These are complex phenomenon. When you start trying to figure out how they take place, you quickly lose track of all the things that have to happen.

When you leave the laboratory, things get chaotic. People have the wrong idea about chaos. Things run on chaos. We’re not talking about purely random havoc here. Chaos is the finely tuned mechanisms of the universe, so finely tuned that a tiny difference in conditions now (so tiny that they can’t be measured – ever – they’re way beyond anything that can be resolved) can make huge differences just a little down the road. That’s why your weather man is so hard put to get it right. It’s not his fault; he’s just having to deal with highly chaotic stuff.

So how do you deal with complex, chaotic stuff? – Statistics. You deal with the probabilities.

You read articles about scientific discoveries all the time – do you really understand that stuff. It’s making a lot of the news, so you should. But scientific journalism is full of all kinds of holes. Not long ago, I heard about some scientists who had found a faster than light particle. One eye brow cocked up skeptically. I was amazed at how many people were taking them seriously. You see, there are very few barriers quite so unbreachable than the speed of light. If someone does break the light barrier, they have a lot of work to do to prove they’ve done it. Of course, they didn’t.

But science journalism is not where you learn about scientific progress – you do that by reading the primary research papers and right smack dab in the middle of all that is – you got it, statistics. You will never grasp anything about research and you will be taken in by all the freaky hoaxes unless you know how to read research papers and decipher statistics.

You’re going to have a 50% chance of rain tomorrow. What does that mean? Does it mean that, if you go outside you can flip a coin to see if your going to get wet or not? Nope. 50% chance of rain means that it will be raining somewhere – 50% of the area around you will get wet. You just have to figure out which 50% it is.

I follow the Doonesbury website. The strips from back in the 70s make me nostalgic, but I especially like the “Say What?” column. The things that come out of the mouths of people who really should know better. The other day, I read this little gem:

“This was the sixth warmest December-January period on record and the warmest since 2012…Most of the contiguous U.S. was warmer than average for the two-month period…No state had December-January temperatures that were below the 20th century average.”
— National Climatic Data Center

Okay – think about it. If you don’t see the hilarity, you will if you stick with this column. (hint: averages are somewhere in the middle)

Again, Statistics are communication. In order to get many points across, you’re going to have to say it with statistics. There’s no chance you’ll avoid it – well, the chances are very slim.

And, honestly, statistics are beautiful. All those colorful graphs chocked full of information and, if you don’t understand statistics, all that cool information will be forever beyond you. Wow! Doesn’t that make you feel all angsty inside. Well, let’s do something about that. Come on and find out why groovy people like me find statistics so enthralling!

Data and statistics
So, let’s start with the absolute basics. What do statisticians work with? – Data!

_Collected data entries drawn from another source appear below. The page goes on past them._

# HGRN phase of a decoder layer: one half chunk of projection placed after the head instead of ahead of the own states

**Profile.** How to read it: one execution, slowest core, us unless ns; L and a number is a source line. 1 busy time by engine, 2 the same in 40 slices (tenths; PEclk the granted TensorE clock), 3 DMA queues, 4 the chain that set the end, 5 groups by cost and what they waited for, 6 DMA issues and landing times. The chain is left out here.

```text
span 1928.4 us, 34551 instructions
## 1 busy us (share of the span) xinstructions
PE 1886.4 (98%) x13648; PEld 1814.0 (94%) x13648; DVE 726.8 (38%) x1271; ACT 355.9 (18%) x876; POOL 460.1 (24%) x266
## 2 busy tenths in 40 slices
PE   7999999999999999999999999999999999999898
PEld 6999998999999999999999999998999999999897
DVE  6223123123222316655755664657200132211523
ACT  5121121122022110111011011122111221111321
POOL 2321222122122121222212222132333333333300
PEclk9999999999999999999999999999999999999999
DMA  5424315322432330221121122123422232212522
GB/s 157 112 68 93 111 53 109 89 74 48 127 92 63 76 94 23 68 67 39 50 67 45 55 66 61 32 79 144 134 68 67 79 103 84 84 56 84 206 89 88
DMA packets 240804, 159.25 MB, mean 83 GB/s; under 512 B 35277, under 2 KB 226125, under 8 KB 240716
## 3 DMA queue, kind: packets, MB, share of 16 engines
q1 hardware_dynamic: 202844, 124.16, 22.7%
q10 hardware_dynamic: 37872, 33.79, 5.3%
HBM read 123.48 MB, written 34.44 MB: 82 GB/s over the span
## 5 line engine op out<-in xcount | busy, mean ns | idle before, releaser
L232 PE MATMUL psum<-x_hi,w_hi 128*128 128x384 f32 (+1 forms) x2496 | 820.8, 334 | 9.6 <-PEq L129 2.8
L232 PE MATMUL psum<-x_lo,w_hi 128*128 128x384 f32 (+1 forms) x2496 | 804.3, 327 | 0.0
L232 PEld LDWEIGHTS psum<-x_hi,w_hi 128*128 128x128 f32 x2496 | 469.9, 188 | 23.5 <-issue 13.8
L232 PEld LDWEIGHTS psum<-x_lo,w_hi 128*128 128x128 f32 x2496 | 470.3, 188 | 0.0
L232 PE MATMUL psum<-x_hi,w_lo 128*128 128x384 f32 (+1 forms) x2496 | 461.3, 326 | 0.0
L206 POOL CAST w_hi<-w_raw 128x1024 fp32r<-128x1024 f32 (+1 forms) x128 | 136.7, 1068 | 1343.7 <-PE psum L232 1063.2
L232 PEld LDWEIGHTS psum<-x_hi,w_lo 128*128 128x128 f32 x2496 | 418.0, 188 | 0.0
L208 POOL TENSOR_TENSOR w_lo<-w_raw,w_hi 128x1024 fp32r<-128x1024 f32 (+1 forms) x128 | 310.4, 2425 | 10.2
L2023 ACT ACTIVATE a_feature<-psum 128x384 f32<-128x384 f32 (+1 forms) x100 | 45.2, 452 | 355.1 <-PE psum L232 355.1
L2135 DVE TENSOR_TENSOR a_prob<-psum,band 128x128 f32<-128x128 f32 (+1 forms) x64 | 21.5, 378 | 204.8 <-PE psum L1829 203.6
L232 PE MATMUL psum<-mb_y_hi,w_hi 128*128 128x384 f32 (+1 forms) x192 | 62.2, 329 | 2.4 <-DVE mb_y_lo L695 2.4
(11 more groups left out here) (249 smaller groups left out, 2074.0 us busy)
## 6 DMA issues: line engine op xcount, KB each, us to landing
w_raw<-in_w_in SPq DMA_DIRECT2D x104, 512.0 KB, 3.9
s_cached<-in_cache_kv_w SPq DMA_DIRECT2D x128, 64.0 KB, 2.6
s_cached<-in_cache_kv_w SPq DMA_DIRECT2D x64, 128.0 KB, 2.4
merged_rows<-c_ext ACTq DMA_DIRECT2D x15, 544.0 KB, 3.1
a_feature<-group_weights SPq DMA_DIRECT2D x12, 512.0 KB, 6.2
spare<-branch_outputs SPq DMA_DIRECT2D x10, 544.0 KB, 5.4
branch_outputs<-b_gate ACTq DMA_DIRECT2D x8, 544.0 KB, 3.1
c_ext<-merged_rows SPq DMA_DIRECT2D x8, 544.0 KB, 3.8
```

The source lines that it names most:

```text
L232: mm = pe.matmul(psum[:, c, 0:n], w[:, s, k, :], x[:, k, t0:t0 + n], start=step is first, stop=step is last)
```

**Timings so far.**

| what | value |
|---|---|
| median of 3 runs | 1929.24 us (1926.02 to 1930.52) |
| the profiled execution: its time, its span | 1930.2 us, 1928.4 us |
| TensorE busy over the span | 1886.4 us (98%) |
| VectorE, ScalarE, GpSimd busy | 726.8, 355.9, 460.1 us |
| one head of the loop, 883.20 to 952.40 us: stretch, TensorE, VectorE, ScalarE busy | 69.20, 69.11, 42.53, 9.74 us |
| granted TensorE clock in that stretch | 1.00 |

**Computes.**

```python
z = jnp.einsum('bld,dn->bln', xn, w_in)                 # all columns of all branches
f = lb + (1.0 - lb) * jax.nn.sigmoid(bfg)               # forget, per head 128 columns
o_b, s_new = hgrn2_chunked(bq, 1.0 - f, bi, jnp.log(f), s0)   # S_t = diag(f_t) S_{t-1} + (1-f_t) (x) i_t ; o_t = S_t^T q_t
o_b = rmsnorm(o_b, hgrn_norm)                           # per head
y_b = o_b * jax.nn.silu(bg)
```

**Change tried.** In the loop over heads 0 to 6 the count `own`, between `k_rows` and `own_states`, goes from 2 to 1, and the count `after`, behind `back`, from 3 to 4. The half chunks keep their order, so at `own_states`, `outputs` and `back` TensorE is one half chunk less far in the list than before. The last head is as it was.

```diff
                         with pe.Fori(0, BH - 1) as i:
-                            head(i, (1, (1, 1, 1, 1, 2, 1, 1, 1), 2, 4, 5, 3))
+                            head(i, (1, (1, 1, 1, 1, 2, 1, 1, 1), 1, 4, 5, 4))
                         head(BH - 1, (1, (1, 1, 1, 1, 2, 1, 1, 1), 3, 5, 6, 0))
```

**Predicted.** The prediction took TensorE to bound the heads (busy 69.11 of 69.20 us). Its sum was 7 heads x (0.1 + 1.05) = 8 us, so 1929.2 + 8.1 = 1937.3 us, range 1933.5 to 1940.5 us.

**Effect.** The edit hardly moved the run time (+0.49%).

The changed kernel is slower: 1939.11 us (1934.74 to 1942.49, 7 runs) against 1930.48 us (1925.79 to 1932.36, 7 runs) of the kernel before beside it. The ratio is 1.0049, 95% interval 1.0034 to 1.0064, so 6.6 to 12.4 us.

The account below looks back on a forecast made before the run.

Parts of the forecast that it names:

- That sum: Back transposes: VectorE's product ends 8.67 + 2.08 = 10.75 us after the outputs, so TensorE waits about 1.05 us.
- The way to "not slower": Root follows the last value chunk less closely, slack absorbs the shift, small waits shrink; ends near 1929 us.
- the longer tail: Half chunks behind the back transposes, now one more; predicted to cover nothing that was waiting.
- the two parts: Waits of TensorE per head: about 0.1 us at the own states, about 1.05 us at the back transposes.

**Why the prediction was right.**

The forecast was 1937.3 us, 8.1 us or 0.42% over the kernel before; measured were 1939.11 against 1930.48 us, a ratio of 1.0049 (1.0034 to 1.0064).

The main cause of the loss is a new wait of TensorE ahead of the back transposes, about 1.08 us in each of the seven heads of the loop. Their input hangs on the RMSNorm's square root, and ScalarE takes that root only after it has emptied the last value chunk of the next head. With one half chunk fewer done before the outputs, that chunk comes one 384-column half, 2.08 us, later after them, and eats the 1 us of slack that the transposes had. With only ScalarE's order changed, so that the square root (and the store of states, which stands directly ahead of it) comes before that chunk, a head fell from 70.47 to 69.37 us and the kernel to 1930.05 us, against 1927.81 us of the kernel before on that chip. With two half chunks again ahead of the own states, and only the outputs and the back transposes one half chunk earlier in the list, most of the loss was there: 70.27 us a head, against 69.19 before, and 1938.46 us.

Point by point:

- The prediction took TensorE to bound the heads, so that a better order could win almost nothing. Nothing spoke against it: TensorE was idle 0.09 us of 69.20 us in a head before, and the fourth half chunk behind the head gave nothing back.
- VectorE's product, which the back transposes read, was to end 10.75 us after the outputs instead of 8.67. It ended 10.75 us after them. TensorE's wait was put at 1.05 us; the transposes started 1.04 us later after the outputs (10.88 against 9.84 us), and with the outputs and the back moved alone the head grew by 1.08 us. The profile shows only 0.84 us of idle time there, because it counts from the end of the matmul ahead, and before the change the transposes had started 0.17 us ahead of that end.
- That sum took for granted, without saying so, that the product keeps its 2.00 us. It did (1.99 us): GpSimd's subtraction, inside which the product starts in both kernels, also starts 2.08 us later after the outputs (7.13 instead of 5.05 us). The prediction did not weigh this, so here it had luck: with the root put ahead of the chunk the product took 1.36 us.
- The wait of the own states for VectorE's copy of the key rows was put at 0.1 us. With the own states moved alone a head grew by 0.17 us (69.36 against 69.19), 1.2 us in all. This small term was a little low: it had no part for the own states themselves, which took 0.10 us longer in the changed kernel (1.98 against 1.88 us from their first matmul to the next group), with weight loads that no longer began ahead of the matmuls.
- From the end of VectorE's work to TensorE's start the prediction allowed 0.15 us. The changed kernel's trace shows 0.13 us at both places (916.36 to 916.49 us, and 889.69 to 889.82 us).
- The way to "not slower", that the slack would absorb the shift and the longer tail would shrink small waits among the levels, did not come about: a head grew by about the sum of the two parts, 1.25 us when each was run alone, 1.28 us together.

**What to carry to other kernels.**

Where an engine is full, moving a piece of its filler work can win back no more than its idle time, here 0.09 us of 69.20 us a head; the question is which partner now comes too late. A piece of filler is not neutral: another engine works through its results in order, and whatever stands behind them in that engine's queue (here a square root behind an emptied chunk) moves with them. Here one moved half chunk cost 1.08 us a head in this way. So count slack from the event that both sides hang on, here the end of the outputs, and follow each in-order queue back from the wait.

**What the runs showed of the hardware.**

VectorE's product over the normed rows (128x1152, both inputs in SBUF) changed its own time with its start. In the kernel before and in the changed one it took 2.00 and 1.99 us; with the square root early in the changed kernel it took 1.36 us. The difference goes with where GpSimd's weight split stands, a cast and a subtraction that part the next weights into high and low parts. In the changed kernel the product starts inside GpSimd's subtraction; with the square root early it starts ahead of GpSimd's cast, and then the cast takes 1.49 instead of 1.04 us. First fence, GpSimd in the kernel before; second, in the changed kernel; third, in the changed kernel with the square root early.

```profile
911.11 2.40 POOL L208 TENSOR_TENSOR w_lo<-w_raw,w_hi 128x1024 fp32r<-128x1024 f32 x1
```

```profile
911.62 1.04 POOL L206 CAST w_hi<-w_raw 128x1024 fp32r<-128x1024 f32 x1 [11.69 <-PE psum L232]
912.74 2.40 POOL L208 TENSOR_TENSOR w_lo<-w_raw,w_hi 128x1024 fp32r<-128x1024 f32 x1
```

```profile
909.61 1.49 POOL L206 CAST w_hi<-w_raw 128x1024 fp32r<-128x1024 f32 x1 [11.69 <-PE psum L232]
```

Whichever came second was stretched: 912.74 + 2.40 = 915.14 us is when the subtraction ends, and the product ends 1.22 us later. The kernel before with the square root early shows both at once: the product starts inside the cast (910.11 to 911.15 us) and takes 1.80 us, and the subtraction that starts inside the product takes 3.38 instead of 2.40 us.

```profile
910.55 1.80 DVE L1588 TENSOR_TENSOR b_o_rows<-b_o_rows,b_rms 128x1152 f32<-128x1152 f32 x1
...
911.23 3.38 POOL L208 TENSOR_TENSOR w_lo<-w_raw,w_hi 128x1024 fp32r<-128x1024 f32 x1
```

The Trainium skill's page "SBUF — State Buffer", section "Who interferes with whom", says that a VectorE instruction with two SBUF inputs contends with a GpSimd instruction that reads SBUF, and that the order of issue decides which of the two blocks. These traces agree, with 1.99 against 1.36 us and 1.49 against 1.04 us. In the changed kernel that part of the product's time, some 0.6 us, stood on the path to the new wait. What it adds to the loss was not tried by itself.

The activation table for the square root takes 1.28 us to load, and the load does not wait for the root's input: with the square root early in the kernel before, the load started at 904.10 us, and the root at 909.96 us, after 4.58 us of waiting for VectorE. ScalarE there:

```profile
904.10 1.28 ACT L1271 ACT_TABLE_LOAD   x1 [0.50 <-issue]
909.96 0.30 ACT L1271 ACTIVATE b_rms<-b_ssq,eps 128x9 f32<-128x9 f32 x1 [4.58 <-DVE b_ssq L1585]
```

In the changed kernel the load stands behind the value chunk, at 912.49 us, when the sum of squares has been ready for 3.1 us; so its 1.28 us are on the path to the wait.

Data is simply abstracted information. As soon as you take a thought or an observation and record it, it becomes data. Here are some examples of data:

1,2,3,4,5,…
“It was the best of times, it was the worst of time,…”
Charles Dickens, A Tale of Two Cities.
3,1,4,1,5,9,2,6,5,3,5,9
2730.69,2830.69,2934.65,2889.36
Four Dow Jones averages from 1991

The first, third and fourth examples are obvious and they are what most people think of when they hear the word “data”: numbers.

But what has Charles Dickens to do with data? This passage from A Tale of Two Cities is certainly abstracted information, but could it ever be of interest to a statistician – it could and it most likely has. The statistical field of content analysis takes textual materials, such as the works of Charles Dickens, and subjects them to mathematical analyses. The text turns into things like word counts and measures of how often specific words are associated with other specific words.

Content analysis can also be applied to visual media like the photograph.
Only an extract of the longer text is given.